Devil's advocate logic aside, is there anyone here who doesn't think that Kate's prospects would have been better had she set forth as part of a group of similarly capable hikers?

If Kate had been part of a group, perhaps the group would have decided to turn back when they still could have safely. In that case, Kate's prospects would have been better.

On the other hand, had the group pushed on ahead together feeling strength and safety in their numbers, perhaps we would be mourning more than one death.

This case has certainly given us each much to think about, and if nothing else, is yet another reminder to take the warnings about the weather in the Presidential Range seriously. My suspicion is that this sad case is going to encourage more people to try a Northern Presidential winter traverse, not fewer.
 
All these comments about this hiker that died...To paraphrase the line out of "Into Thin Air"...If your training is good, survival is there...If not, Nature gets the forfeit. Who cares about her locater beacon, who cares she was a banker or she climbed two big peaks in Africa and Europe...Her arrogance got her. What gets me is the volunteer SAR going up there in those conditions to retreive body.
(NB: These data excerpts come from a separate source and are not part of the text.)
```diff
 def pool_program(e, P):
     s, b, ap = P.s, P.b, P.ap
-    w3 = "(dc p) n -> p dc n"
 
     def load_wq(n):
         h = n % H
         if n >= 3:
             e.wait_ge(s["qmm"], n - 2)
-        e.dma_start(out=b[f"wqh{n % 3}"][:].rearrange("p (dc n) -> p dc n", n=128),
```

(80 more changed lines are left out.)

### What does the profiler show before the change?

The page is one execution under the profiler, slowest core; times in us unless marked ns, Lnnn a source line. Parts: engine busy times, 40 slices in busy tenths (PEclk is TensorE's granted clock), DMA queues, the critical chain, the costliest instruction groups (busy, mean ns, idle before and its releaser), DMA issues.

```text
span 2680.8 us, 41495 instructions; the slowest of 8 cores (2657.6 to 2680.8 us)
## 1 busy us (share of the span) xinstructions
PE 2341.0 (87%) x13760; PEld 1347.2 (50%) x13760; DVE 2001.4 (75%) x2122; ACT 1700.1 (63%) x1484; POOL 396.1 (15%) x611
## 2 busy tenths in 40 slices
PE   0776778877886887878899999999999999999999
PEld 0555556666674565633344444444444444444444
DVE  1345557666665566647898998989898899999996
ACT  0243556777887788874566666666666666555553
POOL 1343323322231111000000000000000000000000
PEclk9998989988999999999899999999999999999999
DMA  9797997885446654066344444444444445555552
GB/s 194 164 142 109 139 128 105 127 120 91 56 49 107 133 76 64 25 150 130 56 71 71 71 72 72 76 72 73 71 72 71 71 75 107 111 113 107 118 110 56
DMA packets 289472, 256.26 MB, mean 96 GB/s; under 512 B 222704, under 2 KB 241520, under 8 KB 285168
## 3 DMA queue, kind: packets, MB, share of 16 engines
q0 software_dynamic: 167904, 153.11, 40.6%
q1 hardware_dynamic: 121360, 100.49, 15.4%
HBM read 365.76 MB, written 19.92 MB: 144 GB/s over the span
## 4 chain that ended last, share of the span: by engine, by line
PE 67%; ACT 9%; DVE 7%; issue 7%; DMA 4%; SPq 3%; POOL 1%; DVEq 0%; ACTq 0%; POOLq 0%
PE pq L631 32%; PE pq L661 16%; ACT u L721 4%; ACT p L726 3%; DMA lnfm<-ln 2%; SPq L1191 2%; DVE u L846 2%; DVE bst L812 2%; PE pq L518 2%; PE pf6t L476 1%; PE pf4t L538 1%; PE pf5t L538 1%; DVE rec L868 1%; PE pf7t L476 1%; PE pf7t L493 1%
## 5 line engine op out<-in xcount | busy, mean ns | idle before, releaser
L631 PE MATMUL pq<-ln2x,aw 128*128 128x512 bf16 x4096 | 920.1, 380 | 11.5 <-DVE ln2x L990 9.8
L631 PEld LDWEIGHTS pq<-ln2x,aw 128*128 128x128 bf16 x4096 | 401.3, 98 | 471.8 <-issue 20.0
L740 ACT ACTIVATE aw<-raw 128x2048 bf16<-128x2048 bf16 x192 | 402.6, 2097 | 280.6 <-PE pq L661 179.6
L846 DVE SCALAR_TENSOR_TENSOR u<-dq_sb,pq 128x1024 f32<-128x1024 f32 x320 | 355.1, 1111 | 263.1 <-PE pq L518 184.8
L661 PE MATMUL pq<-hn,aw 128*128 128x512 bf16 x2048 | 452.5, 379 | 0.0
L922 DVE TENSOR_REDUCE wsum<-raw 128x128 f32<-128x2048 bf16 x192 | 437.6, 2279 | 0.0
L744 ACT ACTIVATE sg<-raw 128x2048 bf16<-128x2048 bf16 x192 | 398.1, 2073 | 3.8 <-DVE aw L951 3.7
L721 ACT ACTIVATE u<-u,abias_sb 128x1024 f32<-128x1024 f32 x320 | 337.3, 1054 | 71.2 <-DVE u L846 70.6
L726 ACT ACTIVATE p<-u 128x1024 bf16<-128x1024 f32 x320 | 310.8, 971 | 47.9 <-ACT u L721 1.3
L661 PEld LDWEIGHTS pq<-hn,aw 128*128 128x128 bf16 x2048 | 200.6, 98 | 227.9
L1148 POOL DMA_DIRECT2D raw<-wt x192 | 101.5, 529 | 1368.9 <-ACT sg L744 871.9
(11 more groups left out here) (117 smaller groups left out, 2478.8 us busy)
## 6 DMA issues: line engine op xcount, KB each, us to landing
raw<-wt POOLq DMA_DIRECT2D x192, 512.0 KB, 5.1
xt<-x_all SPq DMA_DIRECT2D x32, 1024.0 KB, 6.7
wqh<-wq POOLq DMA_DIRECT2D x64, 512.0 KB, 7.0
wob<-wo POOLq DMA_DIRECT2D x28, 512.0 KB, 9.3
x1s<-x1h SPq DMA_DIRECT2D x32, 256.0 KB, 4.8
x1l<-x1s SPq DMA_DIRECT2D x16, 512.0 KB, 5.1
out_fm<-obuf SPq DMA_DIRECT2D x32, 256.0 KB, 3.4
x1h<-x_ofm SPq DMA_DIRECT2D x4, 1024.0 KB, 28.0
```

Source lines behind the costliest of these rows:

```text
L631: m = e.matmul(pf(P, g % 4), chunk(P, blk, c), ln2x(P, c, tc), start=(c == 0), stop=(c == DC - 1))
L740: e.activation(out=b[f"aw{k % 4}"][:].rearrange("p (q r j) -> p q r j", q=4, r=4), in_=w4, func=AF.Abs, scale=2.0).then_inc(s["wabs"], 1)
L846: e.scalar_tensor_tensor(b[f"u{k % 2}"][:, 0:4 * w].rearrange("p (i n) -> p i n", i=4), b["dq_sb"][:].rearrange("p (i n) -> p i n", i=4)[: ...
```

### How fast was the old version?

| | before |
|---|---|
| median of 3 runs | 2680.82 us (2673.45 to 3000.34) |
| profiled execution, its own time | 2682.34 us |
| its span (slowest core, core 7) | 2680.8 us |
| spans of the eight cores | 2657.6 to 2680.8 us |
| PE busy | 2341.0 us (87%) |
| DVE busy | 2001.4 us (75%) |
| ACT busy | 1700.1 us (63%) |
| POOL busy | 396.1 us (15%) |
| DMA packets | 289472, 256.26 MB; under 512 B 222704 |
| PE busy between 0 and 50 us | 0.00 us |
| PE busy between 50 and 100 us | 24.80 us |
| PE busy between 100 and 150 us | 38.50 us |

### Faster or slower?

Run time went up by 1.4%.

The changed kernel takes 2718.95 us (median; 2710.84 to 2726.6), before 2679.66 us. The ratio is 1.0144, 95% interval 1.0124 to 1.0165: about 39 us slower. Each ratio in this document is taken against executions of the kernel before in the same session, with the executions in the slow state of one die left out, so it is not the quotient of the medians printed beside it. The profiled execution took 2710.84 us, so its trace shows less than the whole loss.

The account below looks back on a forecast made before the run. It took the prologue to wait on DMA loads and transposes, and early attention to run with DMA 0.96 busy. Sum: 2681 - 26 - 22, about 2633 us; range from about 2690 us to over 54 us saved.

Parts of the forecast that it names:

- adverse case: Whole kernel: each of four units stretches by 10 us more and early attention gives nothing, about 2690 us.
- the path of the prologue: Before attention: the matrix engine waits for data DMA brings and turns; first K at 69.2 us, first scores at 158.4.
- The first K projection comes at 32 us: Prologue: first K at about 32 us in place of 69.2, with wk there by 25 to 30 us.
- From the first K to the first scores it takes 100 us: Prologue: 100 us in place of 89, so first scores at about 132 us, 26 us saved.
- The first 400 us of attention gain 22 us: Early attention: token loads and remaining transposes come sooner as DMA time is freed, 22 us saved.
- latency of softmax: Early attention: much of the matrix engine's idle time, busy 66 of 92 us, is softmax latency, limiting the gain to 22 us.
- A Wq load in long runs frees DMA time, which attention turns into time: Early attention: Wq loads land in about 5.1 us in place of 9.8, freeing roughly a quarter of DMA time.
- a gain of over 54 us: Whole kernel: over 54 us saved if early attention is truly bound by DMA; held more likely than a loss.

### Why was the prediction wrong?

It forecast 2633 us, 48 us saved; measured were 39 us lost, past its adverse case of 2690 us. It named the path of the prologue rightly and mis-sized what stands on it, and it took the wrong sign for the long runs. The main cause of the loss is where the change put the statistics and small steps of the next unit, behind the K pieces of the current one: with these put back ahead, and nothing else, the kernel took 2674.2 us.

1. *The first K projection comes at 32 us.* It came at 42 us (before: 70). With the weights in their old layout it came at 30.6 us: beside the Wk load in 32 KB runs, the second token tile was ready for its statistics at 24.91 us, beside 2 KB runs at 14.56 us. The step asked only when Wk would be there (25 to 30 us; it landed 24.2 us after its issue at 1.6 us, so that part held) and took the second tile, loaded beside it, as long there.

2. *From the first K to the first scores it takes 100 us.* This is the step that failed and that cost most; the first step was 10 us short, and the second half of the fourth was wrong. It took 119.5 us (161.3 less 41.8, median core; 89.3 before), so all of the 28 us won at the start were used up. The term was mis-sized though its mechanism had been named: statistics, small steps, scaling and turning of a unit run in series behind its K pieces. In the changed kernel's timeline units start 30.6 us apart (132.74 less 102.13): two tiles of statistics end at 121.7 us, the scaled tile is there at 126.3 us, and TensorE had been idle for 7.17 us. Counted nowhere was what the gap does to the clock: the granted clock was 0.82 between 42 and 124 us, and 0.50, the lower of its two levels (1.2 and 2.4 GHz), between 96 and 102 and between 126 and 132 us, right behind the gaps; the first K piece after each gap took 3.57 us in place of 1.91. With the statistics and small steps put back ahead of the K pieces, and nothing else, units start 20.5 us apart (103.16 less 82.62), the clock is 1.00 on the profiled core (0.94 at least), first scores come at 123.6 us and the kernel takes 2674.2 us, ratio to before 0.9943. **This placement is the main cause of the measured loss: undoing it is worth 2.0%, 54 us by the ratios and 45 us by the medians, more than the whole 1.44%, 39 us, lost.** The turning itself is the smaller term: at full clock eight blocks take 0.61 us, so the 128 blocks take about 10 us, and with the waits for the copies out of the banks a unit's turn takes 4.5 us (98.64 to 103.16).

I for one, if in charge of that SAR would not have sent my team into those conditions for a body.
Lavafalls
 
I tend to look at things in a simple way. I don't care what she had climbed before or what she planned to climb in the future. The most important skillset a successful mountaineer has, is the ability to read conditions as he or she climbs. That point is even more prevalent here with her experience. You can take all other factors involved in this situation and toss them out, she started out in acceptable conditions, but proceeded into unacceptable conditions. Do storms approach fast and catch you quickly? Yes, but the line in seeing this as it happens before its to late is critical here. As a soloist myself, I think the group idea is moot. As a soloist, frankly its easier to make sound descisions, because you don't have to hem and haw with the group, you assess and react, fast. If your fit, you can get caught in weather and make a rapid descent, getting below treeline and safety. The size of the mountain is irrelevant as well, this same scene has played out on most major peaks worldwide, sometimes you may have minutes to make the right call, once you fail to make that call, the line has been drawn.